I used to love travelling on a plane when I was in my twenties. The thrill of venturing somewhere new and exploring one random dirty, germ-ridden foreign city after another. The excitement when the air hostess brought around the food trolley so you could spend the next 30 minutes trying to open your teensy weensy plastic cutlery bag.

The cramped spaces didn't inconvenience me at all, the detestable passengers weren't on my radar, the waiting around and queues didn't trouble me that much, the seats were comparatively larger (in my mind only, apparently), and I'm sure that the flight attendants were far more affable than the current crop..

I've just returned from a luxurious and often draining month-long holiday to the United States, leaving a trail of seven domestic and international plane flights, numerous shuttles, many bus trips, a few taxi rides and a couple of ferry rides in my wake.

These days I'm rarely a happy long haul traveller. The most recent flight, from Hawaii to Sydney, was particularly frustrating. Flying Law dictates that the dick sitting in front of you will always thrust back their seat in an attempt to be horizontal, thus rendering your limbs useless for a period of around ten hours. If you are especially blessed, they will leave it that way during meal time.

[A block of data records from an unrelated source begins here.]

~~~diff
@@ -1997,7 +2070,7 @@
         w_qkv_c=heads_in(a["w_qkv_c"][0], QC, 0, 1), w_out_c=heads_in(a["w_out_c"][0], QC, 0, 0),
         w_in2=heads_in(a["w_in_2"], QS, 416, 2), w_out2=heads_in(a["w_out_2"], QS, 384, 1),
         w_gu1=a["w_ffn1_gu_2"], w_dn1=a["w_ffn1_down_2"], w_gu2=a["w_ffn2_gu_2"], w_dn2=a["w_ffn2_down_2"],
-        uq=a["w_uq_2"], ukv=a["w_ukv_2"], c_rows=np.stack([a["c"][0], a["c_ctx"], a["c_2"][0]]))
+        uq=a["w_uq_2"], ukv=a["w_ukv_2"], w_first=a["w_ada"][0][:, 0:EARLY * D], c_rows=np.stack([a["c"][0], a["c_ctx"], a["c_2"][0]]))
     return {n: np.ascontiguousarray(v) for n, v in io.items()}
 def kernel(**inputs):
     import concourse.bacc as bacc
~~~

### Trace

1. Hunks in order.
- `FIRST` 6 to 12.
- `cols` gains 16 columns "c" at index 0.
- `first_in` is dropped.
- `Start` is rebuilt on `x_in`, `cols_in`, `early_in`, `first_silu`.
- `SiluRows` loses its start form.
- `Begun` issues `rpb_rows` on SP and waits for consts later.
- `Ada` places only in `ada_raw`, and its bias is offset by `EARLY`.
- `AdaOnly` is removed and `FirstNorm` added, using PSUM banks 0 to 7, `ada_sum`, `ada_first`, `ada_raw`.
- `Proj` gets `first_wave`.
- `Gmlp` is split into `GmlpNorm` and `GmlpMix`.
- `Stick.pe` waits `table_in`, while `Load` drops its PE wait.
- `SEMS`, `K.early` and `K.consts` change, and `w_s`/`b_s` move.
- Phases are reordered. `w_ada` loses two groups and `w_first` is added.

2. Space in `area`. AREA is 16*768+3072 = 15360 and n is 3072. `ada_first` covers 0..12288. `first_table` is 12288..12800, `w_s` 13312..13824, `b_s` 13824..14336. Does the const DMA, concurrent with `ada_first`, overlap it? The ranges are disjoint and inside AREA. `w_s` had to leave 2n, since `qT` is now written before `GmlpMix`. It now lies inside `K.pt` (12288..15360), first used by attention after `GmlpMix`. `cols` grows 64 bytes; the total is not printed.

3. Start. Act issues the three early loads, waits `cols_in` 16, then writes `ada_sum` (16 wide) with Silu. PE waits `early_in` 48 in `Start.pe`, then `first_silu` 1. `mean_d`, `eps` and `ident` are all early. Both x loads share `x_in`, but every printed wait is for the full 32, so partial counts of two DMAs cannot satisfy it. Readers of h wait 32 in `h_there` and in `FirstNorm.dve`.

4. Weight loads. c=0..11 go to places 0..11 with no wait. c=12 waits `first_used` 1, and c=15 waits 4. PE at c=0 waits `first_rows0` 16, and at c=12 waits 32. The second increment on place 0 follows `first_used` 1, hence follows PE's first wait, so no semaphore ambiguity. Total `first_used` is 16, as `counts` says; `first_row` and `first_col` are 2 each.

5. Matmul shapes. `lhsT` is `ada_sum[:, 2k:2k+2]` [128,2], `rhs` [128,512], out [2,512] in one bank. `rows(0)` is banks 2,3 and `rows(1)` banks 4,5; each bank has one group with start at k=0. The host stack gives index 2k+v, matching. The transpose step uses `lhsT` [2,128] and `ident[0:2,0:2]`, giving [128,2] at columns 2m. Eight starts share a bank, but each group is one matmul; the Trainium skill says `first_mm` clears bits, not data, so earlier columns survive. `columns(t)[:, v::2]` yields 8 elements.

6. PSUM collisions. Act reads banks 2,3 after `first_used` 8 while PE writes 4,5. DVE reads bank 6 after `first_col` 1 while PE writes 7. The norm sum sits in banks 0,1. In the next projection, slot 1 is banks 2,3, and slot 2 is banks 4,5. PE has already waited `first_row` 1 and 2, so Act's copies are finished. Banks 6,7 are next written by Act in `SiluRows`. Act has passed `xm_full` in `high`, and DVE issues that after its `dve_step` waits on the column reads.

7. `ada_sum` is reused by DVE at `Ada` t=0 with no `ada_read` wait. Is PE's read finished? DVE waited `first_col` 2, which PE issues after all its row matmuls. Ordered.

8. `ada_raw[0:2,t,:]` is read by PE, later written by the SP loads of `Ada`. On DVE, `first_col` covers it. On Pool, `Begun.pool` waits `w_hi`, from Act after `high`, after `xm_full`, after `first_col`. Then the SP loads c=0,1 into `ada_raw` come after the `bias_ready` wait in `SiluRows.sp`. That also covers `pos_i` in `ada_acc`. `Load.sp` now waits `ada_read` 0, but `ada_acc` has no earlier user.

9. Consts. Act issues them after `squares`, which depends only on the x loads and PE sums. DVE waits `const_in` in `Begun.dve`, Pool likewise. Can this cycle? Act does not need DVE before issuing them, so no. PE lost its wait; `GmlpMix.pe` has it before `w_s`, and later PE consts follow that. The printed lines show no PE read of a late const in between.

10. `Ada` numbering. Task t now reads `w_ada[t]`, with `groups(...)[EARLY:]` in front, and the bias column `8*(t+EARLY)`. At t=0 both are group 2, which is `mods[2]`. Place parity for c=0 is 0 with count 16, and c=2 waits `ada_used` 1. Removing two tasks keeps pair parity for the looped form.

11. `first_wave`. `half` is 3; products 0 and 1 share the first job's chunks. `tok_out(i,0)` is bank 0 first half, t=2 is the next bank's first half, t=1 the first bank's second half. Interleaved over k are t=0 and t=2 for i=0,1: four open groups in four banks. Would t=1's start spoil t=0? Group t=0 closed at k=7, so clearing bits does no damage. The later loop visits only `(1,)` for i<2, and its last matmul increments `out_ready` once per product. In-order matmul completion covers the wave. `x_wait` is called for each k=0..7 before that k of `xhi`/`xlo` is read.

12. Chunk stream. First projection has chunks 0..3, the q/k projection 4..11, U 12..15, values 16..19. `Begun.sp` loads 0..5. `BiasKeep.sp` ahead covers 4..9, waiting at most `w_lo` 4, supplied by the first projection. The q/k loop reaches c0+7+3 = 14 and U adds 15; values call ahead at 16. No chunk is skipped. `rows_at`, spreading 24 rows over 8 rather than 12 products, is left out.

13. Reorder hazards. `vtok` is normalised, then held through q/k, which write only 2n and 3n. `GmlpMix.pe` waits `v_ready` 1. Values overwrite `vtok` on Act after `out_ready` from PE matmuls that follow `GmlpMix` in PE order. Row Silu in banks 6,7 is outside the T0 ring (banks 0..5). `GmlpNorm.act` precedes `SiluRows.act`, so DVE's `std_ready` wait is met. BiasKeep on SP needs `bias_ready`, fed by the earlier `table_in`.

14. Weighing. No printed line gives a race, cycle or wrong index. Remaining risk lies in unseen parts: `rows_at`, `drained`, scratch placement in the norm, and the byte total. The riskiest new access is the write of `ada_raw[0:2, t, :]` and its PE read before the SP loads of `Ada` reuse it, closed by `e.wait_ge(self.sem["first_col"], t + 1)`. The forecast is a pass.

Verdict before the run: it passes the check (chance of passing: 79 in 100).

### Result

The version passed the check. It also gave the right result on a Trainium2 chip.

I have found that these passengers are generally the same self-absorbed, whining, whinging morons who demand the air hostess pays attention to their pathetic little requests on an hourly basis. I'm not really sure how flying economy creates a sense of entitlement, but anyway.

On my recent flight home I had a middle-aged Australian women - let's her call her Princess Bitchface - who thought she was in first class and wound back her seat to a completely unacceptable level.  When I politely asked her - through gritted teeth - to put her seat forward at meal time she argued with me that the seat in front was back and she had no room. I stared at it and then told her it wasn't. So she begrudgingly put it forward.

For the rest of the flight I was enormously tempted to remove my scarf, lean over the chair, and put myself out of my misery. But I deemed the plane too cold, so that plan was put on the backburner until it got a bit warmer.

I could have pulled out the old mile high insanity plea at my arraignment. Or just get a couple of fellow considerate travellers on my jury. I'm pretty sure this is the reason they don't allow weapons on planes; because the sky would be a bloodbath.

Jetstar may be a subsidiary of Qantas but they charge you for everything you do, which is the direction most airlines are moving in. Ka-ching, ka-ching. Blankets cost money, water will incur a charge on your credit card and there is no such thing as a free lunch.

I tell you, I don't mind paying more for a non-budget airline ticket if it creates the illusion of customer service. Frequent Flyers paid for this trip, but I ain't flying Jetstar again internationally.

Qantas have said that their reclining seats are here to stay, so I think it is time that they start to impose a seat reclining charge system. Perhaps an electric shock for customers when they push their seat beyond a reasonable level, or a timing system, or a $500 charge on their credit card when they keep it back during dinner time. Welcome to Australia! I friggin' love this idea.

No comments:

The niche world of the antiques fair

While vintage shopping is certainly in fashion among younger crowds, who eschew fast fashion for its often unethical manufacturing practices...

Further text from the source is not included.